From 26583da2ea985348ad29e6fd5afc5bf0c2830ae0 Mon Sep 17 00:00:00 2001
From: tuan <tuanhxh1@gmail.com>
Date: Fri, 21 Apr 2023 15:41:27 +0700
Subject: [PATCH] Update Script Block Text When Run Phant0m Script

---
 .../powershell/powershell_script/posh_ps_susp_keywords.yml  | 6 ++++--
 1 file changed, 4 insertions(+), 2 deletions(-)
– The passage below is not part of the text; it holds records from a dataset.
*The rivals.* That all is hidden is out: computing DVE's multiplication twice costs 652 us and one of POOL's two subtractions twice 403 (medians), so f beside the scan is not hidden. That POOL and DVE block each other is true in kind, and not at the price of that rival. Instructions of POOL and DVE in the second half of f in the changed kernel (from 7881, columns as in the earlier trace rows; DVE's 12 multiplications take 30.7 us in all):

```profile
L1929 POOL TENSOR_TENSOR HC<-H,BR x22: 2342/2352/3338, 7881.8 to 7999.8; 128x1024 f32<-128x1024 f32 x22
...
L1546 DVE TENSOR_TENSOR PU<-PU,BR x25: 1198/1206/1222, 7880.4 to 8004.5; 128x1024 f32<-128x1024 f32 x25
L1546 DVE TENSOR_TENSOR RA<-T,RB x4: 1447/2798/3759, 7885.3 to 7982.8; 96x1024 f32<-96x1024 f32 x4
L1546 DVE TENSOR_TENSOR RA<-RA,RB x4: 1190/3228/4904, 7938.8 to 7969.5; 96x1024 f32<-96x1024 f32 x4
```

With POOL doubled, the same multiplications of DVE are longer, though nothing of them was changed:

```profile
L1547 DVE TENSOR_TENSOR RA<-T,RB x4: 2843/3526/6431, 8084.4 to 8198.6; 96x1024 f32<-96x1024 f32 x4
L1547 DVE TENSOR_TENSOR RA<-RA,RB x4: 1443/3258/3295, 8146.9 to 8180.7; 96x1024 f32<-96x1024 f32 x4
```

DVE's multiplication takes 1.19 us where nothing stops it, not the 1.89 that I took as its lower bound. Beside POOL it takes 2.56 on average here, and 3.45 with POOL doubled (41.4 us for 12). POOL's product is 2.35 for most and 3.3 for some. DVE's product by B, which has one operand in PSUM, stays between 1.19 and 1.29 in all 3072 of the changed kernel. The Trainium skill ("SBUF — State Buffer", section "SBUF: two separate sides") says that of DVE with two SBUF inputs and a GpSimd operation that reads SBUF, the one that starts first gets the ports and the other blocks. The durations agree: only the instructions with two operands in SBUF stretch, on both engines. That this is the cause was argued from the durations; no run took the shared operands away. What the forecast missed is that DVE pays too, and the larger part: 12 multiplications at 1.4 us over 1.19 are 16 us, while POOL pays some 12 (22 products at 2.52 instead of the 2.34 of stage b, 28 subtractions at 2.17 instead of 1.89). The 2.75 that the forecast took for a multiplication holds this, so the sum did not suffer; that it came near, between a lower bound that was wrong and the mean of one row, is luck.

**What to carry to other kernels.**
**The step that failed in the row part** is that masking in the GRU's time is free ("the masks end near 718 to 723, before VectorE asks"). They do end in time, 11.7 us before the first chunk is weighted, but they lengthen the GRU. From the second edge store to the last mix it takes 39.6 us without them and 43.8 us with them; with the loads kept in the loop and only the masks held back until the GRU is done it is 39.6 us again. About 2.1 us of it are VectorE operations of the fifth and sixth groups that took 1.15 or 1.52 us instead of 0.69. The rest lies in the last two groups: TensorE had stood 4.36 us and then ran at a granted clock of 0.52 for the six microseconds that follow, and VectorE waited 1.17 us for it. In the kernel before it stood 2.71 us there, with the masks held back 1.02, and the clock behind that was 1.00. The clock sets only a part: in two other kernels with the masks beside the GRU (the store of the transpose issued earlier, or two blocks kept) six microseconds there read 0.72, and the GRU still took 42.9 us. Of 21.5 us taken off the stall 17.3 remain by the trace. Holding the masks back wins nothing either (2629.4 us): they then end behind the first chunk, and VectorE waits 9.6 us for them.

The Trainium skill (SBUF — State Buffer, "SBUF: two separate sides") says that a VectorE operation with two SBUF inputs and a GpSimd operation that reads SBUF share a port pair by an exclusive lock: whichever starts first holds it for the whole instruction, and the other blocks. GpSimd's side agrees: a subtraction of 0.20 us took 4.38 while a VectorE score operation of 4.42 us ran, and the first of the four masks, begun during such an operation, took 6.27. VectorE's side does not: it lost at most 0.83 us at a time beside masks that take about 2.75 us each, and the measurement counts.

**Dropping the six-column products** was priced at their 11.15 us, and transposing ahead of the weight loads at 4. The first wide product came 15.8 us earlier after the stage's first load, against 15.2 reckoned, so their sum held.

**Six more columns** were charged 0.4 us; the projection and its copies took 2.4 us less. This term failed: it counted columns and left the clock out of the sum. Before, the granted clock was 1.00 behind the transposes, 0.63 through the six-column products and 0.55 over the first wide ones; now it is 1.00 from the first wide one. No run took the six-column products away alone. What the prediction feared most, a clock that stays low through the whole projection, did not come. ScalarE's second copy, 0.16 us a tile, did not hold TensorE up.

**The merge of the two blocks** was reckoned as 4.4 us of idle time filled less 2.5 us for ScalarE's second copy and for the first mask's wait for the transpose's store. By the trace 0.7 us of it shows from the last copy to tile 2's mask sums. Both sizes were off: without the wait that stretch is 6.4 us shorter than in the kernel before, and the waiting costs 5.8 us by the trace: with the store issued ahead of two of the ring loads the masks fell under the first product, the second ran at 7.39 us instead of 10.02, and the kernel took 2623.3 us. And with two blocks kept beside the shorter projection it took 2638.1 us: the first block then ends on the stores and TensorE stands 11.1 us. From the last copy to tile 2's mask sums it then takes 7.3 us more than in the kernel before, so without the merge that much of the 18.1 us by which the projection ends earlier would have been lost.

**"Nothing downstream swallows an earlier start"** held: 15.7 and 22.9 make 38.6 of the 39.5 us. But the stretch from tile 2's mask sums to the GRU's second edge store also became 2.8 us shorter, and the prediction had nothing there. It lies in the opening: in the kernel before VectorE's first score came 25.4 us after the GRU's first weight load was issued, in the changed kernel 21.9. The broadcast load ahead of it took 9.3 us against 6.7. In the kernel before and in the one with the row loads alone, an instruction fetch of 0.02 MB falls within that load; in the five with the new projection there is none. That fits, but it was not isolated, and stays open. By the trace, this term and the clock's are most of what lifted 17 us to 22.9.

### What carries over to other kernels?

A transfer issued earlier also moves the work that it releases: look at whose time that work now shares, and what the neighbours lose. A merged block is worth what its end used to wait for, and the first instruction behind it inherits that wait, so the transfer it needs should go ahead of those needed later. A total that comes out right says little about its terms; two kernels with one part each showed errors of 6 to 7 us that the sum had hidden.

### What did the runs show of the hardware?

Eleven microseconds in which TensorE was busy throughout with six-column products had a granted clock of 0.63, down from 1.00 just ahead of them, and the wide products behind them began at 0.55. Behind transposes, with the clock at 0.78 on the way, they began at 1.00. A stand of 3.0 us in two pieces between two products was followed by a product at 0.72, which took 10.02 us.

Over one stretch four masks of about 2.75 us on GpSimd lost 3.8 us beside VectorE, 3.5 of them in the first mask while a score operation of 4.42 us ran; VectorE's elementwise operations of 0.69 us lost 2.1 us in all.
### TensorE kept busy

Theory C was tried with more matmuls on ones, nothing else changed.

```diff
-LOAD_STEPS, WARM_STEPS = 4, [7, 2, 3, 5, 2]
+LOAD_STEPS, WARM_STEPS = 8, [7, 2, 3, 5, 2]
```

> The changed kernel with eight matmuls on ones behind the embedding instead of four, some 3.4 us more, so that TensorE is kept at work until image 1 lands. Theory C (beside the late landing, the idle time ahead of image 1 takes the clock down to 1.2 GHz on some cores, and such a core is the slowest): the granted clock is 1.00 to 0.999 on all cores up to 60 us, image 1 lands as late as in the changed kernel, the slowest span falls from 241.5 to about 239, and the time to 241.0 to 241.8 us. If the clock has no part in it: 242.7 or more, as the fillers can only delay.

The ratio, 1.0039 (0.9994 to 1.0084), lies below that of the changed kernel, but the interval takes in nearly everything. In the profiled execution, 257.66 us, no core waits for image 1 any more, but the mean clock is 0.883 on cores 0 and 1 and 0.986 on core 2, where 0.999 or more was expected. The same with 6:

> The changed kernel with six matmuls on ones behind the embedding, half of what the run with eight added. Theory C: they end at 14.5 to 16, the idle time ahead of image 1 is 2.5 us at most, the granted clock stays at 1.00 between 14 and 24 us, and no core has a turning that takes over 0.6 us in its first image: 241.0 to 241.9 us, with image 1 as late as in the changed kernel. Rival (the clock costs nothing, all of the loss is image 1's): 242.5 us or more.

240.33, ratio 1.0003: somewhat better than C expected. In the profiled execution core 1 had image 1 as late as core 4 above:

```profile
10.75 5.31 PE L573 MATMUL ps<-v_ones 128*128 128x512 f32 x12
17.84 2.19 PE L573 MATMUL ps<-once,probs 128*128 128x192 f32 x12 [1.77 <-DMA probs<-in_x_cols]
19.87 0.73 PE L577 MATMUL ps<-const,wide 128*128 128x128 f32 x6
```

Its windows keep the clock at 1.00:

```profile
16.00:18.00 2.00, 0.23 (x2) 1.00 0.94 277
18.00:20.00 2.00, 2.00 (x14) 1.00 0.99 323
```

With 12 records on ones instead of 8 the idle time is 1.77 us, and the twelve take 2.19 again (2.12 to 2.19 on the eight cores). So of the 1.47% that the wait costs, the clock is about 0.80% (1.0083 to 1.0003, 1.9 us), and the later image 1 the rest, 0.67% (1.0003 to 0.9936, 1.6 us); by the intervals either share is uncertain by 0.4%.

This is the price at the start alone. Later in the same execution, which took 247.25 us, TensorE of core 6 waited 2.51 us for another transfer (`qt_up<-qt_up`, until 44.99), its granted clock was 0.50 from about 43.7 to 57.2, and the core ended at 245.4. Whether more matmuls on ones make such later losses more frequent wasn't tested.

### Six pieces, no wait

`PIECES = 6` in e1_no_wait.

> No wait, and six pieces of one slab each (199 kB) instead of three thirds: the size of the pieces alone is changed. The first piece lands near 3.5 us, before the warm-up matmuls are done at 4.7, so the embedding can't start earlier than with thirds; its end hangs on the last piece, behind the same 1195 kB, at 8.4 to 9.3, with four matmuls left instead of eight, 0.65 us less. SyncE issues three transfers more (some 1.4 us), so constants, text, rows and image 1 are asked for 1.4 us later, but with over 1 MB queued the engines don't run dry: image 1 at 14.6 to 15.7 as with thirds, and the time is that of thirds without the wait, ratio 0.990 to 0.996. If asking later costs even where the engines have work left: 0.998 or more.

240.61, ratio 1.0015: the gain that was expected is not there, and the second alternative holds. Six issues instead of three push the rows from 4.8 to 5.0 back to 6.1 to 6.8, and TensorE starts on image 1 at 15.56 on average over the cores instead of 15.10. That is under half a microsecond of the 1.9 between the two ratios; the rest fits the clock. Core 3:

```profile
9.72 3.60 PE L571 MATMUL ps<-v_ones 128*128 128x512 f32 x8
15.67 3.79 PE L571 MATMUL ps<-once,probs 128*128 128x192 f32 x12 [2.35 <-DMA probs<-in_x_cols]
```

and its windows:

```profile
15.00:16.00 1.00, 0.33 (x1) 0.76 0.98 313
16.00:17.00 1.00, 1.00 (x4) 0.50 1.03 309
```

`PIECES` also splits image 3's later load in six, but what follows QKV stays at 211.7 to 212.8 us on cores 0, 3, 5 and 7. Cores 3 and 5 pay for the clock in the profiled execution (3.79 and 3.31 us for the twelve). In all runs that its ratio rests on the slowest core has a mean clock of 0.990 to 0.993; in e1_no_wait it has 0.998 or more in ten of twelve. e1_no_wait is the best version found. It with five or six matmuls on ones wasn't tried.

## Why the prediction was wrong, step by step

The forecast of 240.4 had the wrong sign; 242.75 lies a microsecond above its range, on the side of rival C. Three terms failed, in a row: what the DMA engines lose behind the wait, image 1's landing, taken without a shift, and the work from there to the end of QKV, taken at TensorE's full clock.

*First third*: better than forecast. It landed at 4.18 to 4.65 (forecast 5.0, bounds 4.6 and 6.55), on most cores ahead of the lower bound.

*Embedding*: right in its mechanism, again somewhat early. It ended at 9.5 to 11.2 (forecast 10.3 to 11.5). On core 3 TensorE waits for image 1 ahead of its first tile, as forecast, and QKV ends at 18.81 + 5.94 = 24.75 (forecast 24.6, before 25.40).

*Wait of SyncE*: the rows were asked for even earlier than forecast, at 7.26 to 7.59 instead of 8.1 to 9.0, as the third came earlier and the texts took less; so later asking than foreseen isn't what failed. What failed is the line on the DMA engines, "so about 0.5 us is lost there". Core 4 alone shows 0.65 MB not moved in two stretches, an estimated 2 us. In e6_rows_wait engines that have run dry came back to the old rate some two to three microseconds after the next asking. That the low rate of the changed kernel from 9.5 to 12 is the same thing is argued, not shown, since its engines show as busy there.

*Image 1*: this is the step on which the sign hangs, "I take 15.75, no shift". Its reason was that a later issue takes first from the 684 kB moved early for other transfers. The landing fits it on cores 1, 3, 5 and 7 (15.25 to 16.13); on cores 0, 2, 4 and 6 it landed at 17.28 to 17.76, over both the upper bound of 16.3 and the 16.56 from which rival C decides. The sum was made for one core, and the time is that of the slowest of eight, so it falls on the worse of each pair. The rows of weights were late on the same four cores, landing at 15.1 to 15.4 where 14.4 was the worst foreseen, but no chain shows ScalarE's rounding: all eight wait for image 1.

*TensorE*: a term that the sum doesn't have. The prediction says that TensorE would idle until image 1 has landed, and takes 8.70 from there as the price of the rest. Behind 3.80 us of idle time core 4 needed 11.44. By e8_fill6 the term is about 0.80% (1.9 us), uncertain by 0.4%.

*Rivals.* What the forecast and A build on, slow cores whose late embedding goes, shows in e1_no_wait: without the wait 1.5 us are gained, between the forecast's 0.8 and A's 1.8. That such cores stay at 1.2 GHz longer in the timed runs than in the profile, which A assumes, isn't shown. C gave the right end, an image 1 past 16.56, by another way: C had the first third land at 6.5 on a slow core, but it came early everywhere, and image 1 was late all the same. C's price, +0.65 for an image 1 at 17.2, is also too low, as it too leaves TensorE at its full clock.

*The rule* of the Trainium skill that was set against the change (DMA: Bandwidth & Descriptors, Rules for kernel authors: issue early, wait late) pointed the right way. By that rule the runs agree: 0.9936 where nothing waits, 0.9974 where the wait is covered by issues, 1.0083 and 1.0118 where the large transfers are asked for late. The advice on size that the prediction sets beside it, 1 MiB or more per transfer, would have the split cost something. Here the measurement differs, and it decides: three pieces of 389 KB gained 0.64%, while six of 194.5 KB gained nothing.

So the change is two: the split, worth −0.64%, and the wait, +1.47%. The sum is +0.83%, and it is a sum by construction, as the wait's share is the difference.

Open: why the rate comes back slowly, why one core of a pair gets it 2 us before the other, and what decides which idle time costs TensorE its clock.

diff --git a/rules/windows/powershell/powershell_script/posh_ps_susp_keywords.yml b/rules/windows/powershell/powershell_script/posh_ps_susp_keywords.yml
index 9e7a60869..03ea34346 100644
--- a/rules/windows/powershell/powershell_script/posh_ps_susp_keywords.yml
+++ b/rules/windows/powershell/powershell_script/posh_ps_susp_keywords.yml
@@ -7,9 +7,9 @@ references:
     - https://github.com/PowerShellMafia/PowerSploit/blob/d943001a7defb5e0d1657085a77a0e78609be58f/CodeExecution/Invoke-ReflectivePEInjection.ps1
     - https://github.com/hlldz/Phant0m/blob/30c2935d8cf4aafda17ee2fab7cd0c4aa9a607c2/old/Invoke-Phant0m.ps1
     - https://gist.github.com/MHaggis/0dbe00ad401daa7137c81c99c268cfb7
-author: Florian Roth (Nextron Systems), Perez Diego (@darkquassar)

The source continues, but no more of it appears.